Jonty Driver is perhaps the only modern head of a major public school to have spent a significant time in gaol – as a student activist against the iniquities of apartheid in South Africa, the country of his birth. He is a talented polymath – novelist, poet, essayist, political scientist, sportsman, musician, educationalist; his seven-part poem Requiem reflects with disarming honesty and openness on his emotional journeys, with a poignant focus on experiences of love and death: a friend has described it as ‘utterly personal: quiet, experienced, sombre, vulnerable’.

The evening was in aid of Hantam Community Education Trust near Colesberg, South Africa

His reading of the poem as part of the JAM on the Marsh festival in July was all the more moving because of his matter-of-fact delivery which let the exquisitely crafted verse speak for itself. The poem uses a number of different, but carefully constructed, forms and has a directness of language, content and imagery which is accessible and which – even though personal to the writer - resonate with the experience of us all, giving up more of its meaning with each encounter.
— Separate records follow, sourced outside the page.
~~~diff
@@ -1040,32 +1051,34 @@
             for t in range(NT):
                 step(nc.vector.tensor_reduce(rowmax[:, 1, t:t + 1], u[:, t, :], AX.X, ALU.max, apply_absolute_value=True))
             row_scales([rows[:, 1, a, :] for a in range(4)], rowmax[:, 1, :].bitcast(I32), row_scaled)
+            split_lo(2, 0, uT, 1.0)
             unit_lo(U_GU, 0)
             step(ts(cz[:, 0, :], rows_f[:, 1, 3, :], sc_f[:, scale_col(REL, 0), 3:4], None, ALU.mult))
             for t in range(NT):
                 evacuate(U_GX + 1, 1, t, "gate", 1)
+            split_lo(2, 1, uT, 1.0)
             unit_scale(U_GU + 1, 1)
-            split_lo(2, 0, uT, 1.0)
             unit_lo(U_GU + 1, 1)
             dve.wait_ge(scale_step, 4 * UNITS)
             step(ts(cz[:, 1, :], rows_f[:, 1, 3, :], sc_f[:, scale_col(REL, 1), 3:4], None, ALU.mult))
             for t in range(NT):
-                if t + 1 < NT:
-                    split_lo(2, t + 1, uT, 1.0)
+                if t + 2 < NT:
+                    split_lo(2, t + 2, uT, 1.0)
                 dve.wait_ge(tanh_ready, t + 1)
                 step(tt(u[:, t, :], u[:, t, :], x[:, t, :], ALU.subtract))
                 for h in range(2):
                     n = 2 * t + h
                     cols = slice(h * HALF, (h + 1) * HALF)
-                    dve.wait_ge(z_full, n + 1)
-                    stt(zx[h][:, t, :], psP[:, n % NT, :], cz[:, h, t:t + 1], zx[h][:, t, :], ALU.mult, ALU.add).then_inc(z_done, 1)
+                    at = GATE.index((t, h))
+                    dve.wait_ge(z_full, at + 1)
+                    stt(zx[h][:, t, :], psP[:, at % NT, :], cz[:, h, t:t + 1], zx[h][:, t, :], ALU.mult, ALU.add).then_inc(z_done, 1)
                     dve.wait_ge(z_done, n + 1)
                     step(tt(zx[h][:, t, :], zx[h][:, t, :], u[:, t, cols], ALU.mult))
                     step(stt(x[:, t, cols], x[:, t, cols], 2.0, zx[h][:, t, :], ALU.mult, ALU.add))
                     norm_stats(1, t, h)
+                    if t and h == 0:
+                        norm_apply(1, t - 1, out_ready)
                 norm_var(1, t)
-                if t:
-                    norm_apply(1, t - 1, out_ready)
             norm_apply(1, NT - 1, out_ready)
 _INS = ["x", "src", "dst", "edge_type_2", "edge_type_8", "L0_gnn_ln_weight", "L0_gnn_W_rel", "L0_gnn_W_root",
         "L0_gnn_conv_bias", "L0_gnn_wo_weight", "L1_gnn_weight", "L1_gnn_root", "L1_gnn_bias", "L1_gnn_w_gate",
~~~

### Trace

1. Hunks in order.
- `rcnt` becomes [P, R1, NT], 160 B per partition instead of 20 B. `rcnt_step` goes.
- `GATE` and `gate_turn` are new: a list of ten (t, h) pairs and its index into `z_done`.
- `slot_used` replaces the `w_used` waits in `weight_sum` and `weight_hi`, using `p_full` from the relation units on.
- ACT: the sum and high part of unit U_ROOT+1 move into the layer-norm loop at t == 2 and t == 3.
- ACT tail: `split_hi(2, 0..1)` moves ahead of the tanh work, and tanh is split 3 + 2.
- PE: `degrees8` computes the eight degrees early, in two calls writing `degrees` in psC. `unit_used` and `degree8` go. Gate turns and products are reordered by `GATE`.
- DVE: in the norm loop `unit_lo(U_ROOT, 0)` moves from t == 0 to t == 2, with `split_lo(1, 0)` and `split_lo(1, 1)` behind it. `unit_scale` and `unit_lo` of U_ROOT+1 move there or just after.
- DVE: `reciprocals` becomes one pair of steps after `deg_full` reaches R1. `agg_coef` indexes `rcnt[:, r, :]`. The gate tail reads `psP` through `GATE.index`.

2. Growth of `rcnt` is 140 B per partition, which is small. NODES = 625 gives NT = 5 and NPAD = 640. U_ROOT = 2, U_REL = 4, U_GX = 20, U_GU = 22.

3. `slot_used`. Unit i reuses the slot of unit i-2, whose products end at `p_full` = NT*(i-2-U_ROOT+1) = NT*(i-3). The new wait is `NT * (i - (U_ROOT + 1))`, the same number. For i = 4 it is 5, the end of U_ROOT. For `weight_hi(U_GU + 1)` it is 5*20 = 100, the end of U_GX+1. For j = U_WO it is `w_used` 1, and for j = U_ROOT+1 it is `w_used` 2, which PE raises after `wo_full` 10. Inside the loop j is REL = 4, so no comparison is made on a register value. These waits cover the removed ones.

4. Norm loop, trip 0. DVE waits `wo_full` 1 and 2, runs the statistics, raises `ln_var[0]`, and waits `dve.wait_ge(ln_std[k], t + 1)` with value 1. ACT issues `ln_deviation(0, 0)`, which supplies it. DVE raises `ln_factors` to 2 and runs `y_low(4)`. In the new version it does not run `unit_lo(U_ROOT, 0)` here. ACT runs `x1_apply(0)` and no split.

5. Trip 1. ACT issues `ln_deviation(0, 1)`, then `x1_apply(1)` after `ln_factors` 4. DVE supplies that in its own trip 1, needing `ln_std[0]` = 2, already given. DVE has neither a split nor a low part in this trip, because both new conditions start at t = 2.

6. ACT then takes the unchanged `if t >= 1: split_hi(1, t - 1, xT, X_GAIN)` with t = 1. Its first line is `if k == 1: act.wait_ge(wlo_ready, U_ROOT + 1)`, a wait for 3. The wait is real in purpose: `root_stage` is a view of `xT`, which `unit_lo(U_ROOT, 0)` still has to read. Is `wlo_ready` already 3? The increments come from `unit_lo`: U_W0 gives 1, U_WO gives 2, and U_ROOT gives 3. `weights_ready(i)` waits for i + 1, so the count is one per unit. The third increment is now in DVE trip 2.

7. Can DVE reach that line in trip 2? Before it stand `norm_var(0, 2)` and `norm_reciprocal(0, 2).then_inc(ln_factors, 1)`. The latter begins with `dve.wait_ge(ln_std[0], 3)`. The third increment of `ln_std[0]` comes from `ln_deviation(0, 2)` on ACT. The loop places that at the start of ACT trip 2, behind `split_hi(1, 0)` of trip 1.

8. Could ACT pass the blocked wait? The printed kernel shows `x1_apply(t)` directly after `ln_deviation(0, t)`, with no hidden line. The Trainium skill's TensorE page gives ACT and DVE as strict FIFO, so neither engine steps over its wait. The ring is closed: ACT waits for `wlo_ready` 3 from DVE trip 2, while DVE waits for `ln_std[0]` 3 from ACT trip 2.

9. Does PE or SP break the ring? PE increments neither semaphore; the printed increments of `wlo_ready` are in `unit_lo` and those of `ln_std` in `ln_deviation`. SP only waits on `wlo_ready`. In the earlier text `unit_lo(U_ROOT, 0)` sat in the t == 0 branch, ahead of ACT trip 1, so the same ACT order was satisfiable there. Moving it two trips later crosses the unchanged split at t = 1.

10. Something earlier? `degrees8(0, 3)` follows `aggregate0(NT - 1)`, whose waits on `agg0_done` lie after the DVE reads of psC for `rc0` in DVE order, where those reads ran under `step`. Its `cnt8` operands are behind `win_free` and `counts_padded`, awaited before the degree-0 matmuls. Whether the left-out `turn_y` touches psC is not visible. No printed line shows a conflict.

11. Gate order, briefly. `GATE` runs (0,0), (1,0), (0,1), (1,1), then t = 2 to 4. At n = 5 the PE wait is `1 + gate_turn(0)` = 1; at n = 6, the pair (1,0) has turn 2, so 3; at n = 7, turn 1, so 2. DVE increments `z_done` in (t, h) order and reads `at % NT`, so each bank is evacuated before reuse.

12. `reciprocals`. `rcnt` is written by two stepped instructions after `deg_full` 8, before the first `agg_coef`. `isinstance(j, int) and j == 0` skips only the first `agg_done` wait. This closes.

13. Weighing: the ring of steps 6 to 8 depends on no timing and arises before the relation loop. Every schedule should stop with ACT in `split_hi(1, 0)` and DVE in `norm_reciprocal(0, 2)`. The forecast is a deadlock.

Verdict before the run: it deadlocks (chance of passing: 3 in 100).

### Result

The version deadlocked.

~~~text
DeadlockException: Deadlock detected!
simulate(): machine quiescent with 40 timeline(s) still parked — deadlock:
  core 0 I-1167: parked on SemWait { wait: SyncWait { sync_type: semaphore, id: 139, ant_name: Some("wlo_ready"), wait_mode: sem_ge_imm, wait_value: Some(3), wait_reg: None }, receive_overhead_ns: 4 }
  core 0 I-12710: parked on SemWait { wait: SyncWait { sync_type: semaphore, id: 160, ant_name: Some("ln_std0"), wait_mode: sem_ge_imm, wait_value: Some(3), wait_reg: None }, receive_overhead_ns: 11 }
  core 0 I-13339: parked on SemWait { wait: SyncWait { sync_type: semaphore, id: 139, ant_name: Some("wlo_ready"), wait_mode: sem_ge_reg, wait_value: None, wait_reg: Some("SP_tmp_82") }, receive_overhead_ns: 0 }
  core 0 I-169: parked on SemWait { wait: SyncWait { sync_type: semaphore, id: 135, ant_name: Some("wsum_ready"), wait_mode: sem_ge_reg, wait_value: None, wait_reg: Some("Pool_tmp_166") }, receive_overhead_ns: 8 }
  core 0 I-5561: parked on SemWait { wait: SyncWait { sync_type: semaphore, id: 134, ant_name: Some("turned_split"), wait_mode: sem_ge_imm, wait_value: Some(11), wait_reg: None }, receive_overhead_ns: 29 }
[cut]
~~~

The directness of Jonty’s poetic communication was heightened by the brilliant performance by Peter Fields of movements from Bach’s Cello Suite No 1 arranged for violin, with its deceptively simple, emotionally-charged lines – a wonderful counterpoint to the poetry in the immediacy of its appeal. All those fortunate enough to be at this recital encountered a performance of magical feeling and introspection, which only served to emphasise the shared experience of humanity.